Retour des arbres dans les espaces cultivés tropicaux.


La régénération naturelle assistée (RNA) est utilisée au Sahel depuis plus de vingt ans. Cette méthode a permis de reconstituer des systèmes  agroforestiers complexes sur des centaines de milliers d’hectares (Niger, Nord-Cameroun, etc.), avec la contribution du Cirad. Elle pourrait être appliquée en zone tropicale humide, où la forêt est défrichée à grande échelle par abattis-brûlis, laissant la place après culture à des jachères à Chromolaena odorata, très pauvres en biodiversité.

En République démocratique du Congo (RDC), sur le plateau Batéké, le projet européen Makala a testé les méthodes de RNA dans les derniers lambeaux de forêts galerie, avec les populations.

Choix des arbres à conserver 

Lorsqu’un agriculteur veut mettre en culture une parcelle de forêt ou de jachère arborée, il lui est conseillé de défricher d’abord le sous-bois. Avec l’aide d’un agent du projet, il évalue rapidement le potentiel des ligneux présents. Il s’interroge ainsi sur les espèces qu’il souhaite conserver, pour leur rôle fertilisant ou pour leurs productions (chenilles, fruits, bois de chauffage, bois d’œuvre, pharmacopée, etc.). Il évalue l’abondance de chaque espèce et s’interroge sur les individus pouvant être sauvegardés lors de l’abattage, de la mise à feu, puis de la mise en culture. Fort de cette réflexion, il sélectionne les arbres à conserver, en essayant de les répartir au mieux dans l’espace, avec au moins un arbre par espèce utile, tout en évitant l’ombrage excessif (suivant les houppiers, une densité de 100 arbres/ha assure un recouvrement d’environ 25%). Chaque arbre à conserver est identifié par une corde ou un anneau de peinture.

Défrichement sélectif et mise en culture

Les arbres non marqués sont abattus, puis sciés ou débités pour produire du charbon. La base des arbres à conserver est dégagée sur un rayon de 2 mètres. Les branchages rémanents ne sont brûlés qu’après 2 ou 3 pluies (50 mm). Les dégâts d’abattage et le passage du feu réduisent la densité à environ 60 arbres/ha. La parcelle est semée en céréales (maïs, etc.). Trois mois plus tard, les céréales sont récoltées et le manioc bouturé. La parcelle est alors sarclée. L’agriculteur sélectionne les repousses d’arbres qu’il veut garder (semis, rejets ou drageons) et les désigne par un piquet. Cela est particulièrement utile dans les trouées sans grands arbres. Les jeunes arbres conservés sont éclaircis, élagués par l’équipe de sarclage. Ils se développent après la récolte du manioc, pendant le cycle de jachère (6-12 ans) réservé au pâturage, à la cueillette, la chasse, l’apiculture, etc.

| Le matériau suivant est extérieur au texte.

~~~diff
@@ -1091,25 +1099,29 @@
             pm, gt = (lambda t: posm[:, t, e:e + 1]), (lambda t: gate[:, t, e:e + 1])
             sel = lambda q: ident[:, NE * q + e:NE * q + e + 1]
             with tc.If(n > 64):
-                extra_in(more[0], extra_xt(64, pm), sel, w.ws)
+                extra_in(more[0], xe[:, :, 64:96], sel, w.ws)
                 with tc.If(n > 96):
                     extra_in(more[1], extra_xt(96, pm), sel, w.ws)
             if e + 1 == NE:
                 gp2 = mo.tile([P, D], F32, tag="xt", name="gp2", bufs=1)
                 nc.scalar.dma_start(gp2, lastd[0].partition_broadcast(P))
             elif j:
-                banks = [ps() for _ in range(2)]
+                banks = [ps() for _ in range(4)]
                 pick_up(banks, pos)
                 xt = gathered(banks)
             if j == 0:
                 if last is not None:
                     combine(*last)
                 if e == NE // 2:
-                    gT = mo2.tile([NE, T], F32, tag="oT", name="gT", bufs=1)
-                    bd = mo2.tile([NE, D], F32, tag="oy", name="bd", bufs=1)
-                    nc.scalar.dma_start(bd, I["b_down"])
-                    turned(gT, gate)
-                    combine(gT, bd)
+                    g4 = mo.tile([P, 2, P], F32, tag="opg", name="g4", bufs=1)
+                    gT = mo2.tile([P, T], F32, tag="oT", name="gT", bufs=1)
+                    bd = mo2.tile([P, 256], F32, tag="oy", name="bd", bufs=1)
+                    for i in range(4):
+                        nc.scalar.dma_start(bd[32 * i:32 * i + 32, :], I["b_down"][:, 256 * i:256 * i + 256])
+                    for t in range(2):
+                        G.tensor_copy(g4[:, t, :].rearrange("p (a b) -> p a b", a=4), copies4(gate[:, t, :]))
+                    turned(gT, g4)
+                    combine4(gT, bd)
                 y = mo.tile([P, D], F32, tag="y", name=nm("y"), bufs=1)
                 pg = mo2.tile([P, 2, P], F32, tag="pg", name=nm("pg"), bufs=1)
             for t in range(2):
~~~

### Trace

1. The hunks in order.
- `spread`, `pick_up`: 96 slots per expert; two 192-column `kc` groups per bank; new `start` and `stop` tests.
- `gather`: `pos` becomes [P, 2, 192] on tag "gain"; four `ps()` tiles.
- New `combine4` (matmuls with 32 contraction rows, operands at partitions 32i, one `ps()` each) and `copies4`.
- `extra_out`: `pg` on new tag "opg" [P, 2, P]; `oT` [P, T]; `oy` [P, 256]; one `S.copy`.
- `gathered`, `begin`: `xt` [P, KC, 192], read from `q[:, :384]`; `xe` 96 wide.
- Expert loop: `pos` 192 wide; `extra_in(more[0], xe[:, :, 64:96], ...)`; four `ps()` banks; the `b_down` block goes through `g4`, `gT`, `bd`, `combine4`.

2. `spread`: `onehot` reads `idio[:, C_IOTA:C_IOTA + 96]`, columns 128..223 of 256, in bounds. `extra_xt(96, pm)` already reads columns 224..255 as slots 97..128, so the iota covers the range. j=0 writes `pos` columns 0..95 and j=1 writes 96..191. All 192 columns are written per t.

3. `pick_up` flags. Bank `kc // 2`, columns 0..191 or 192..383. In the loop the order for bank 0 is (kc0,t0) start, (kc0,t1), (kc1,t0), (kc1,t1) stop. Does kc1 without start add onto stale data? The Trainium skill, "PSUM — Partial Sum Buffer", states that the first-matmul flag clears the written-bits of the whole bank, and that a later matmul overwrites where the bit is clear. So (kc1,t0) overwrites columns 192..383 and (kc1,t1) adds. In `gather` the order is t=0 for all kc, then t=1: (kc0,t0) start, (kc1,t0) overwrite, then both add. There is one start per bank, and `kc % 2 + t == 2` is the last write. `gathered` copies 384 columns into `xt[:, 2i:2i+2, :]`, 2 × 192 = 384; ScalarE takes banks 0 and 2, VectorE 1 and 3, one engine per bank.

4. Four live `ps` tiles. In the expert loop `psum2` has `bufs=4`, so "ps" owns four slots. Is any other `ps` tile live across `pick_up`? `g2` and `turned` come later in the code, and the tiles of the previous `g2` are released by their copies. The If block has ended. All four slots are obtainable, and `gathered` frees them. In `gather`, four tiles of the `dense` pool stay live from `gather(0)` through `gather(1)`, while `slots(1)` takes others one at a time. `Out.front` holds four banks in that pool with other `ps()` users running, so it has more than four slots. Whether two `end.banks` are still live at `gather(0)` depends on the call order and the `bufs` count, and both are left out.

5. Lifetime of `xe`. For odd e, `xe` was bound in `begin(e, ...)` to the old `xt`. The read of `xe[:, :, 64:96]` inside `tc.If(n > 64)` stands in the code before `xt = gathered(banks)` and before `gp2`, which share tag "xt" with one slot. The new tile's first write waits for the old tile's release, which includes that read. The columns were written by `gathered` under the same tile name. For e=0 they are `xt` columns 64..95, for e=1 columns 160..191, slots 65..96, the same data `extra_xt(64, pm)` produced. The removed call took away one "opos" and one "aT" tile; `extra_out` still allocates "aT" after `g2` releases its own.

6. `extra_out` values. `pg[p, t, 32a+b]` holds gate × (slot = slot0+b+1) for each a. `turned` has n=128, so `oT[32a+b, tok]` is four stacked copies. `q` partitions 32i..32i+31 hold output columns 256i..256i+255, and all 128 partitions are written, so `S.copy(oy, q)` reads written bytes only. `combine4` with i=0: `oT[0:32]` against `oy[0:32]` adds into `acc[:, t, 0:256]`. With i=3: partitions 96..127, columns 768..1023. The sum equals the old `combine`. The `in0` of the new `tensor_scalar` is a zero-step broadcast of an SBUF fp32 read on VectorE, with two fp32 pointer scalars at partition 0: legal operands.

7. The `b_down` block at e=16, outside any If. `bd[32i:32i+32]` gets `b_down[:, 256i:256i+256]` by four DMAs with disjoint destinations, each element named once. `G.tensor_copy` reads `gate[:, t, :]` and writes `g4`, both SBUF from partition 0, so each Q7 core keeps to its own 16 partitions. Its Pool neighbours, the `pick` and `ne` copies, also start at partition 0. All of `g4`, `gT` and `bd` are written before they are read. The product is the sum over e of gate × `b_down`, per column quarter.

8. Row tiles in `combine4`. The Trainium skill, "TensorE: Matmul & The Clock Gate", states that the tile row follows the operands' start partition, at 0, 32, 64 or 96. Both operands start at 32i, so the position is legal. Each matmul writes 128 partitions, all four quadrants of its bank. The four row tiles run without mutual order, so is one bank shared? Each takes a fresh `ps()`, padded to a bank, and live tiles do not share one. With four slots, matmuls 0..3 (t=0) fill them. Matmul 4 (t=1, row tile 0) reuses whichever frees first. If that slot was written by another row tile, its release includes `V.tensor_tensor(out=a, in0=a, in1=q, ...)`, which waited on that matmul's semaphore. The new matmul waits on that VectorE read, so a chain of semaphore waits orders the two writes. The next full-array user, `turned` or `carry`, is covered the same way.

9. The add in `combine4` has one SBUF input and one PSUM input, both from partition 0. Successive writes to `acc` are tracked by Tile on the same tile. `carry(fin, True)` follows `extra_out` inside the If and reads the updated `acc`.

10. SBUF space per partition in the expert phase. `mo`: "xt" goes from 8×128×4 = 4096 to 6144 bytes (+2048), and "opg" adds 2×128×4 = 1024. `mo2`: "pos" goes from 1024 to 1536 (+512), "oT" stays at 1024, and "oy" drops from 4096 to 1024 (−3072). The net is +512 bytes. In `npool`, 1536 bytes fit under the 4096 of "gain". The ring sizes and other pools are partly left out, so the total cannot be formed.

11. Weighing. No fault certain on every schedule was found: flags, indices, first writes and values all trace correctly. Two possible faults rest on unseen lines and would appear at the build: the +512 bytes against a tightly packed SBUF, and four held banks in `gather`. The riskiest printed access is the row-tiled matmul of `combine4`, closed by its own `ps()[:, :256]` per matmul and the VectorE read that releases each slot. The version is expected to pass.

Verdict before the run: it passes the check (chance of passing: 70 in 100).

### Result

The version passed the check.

Mise en place progressive d’un système agroforestier

On espère ainsi mettre en place un système où l’arbre et les cultures cohabitent. Ce système, inspiré des pratiques anciennes, mais adapté aux possibilités et aux besoins actuels des agriculteurs, conservera mieux les sols et la biodiversité, tout en augmentant les ressources des populations. En RDC, 40 espèces différentes, dont une forte proportion de légumineuses, sont ainsi conservées.

Effets et conditions d’adoption de cette innovation

Les ingénieurs-chercheurs du projet européen Makala, étudient l’effet de cette méthode sur la diversité spécifique, la croissance des espèces, le taux de reconstitution de la biomasse, le stock de carbone, les semis spontanés d’espèces non sélectionnées au départ, et la perception qu’en ont des paysans. Il faut encore en évaluer la diffusion : comment les agriculteurs l’adaptent à leurs besoins, quels problèmes fonciers elle engendre entre ayants-droits et cultivateurs. Une projection des impacts à moyen terme sur la biodiversité, le carbone, la durabilité de la production agricole et forestière et l’économie des ménages et de la région est en cours. Elle est comparée au scénario « sans Makala », c'est-à dire sans protection d’arbres dans les cultures.

Il faudra imaginer comment encourager les agriculteurs à poursuivre cet effort au-delà du projet actuel. Une des pistes explorées est celle d’un Fonds forestier, comme il en existe en Europe, qui serait financé par les crédits « carbone » (Mécanisme pour un développement propre, MDP) ou REDD (protection des forêts).